Parallel Chunck loop - when is it worth it?

(Aside from a possible "obvious" answer that if one has lot's of time consuming stuff...)

When I run some "simple" test, say one node doing some math manipulation. It goes so fast in the non-parallel mode, it doesn't seem worth it to build in a parallel loop.

Now on the other hand, when I have some larger tables with more complex manipulations or searches or such, it would seem obvious to use parallel. Though I noticed that this implies much higher memory usage (not surprising since it seems to copy your workflow multiple times). But, this implies more shuffling around of memory which in turns requires resoruces as well, so in the end I don't see much gain.

As example, I was testing "Most common substructure" node from RDKIT in a loop. I trimmed it down with pre-prepared table containing only the molecules and nothing else. The parallel version is 10-30% slower.... and uses for my list of ca 40k molecules nearly all 8gb memory versus ca 2gb memory in the linear version.

For reference, this on an i7 win7 machine, 16gb memory (8 dedicated to knime). On a friends i5 machine, the linear one is (obviously) slower, one of the reasons for thinking of parallel. But the i5 is even slower due to the memory management?
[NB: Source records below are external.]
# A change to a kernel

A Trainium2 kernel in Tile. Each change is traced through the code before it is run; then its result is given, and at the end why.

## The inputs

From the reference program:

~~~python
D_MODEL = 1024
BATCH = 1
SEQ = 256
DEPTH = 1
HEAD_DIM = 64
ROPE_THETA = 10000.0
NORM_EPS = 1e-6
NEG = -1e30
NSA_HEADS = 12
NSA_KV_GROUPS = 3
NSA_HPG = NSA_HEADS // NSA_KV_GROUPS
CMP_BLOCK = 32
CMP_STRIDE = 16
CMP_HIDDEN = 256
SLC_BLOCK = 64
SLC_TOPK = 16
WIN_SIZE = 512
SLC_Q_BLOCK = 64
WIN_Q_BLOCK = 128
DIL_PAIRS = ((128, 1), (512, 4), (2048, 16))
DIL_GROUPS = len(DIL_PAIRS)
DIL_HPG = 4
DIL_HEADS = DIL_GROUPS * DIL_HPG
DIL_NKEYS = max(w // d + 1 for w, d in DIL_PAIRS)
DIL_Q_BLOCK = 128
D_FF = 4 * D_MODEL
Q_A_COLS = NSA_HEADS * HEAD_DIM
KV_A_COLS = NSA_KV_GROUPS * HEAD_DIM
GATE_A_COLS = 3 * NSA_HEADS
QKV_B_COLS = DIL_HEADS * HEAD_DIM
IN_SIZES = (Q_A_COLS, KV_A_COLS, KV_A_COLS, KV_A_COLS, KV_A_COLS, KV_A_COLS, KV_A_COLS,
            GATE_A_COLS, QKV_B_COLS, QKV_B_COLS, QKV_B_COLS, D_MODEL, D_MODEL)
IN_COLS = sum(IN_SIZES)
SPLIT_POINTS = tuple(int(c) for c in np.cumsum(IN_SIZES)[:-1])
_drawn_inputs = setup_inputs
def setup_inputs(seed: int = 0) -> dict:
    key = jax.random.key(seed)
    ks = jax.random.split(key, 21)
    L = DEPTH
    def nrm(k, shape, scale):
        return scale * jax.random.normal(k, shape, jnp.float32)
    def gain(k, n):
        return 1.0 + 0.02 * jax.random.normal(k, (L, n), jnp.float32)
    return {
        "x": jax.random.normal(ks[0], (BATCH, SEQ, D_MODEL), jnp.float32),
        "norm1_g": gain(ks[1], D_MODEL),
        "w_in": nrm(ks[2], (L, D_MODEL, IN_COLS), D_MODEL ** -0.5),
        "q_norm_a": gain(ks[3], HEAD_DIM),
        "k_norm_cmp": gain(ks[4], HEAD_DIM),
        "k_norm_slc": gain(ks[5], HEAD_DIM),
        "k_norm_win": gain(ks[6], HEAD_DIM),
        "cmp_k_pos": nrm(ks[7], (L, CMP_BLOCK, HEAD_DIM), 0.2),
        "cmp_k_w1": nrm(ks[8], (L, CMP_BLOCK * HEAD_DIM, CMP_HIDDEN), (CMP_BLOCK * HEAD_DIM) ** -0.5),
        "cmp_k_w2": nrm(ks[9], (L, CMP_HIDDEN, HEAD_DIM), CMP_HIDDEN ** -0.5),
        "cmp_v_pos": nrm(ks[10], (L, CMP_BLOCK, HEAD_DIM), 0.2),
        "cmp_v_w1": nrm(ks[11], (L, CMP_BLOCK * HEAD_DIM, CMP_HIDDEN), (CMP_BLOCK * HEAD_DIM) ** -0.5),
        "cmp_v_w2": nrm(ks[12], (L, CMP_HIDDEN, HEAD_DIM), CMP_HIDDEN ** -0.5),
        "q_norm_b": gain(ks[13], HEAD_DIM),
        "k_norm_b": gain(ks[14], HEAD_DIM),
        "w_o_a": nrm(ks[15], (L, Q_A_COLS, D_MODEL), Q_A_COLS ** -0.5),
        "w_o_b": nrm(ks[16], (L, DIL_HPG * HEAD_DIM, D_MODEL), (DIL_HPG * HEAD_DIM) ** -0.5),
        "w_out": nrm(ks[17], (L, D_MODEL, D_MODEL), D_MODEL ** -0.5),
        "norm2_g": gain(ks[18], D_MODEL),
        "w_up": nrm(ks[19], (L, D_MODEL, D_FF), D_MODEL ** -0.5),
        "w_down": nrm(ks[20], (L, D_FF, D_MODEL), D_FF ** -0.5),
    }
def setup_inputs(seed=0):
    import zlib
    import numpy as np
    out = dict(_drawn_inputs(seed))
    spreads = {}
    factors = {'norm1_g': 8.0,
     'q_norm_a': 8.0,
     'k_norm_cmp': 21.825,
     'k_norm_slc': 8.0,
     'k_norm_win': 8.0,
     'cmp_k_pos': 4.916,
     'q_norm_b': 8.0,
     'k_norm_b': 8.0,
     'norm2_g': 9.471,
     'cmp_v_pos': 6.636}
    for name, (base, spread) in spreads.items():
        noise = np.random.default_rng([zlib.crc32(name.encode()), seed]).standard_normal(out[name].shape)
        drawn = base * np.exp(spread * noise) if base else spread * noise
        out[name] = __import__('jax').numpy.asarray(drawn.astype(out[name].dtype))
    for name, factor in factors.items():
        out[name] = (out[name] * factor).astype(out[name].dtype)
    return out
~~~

Thus back to the original question - when does it make sense, or rather, what is other uses exerience with parallel chuncked workflows?

 

I also tried it, but for me it only made things slower. I run a workflow that does some heavy image modifications on large images. It turned out that 8 GB memory was not sufficient, nor was the speed of my SSD, to read/write everything simultaniously. Now I run this on a laptop, so that is not really supposed to be efficient, a stand alone machine with 30gb of working memory would be better I think, perhaps then for me it could make sense to run in paralel. However it standardly added 5 copies, I think this is based on the architecture of your processor. However it might make more sense to have some sort of estimation on the memory requirement of the workflow, and adjust the amount of copies also to that. I could imagine that running 2 paralels might be better then 6 in my case.

Also a downsize of the parallel chunck loop is that you can only set the amount of parallels, not the chunck size. This could be easily added I assume.

Another advantage might be to have some sort of delay in the start of the copies. If I remember correctly all duplicate workflows started simultaniously, so all reaching the nodes that are heavy on the memory at once, spreading this out, by letting the second copy start only after the first or second node of the first copy have completed, might also boost performances.

So, I do notice an improvement by manually selecting parallel chunk number, I use 4-6 (conservatively) and I can squeeze out additional 20-40% speed.

Still I can get at times different types of error messages which are for me, but usually can be resolved by restarting knime (i.e. memory issue?).

Additionally, there still is the duplicate row ID number problem which I read about somewhere. I have to resolve this by creating new row IDs with uniqueness selected, otherwise the whole thing stops before concatenating everthing for the parallel chunk loop end.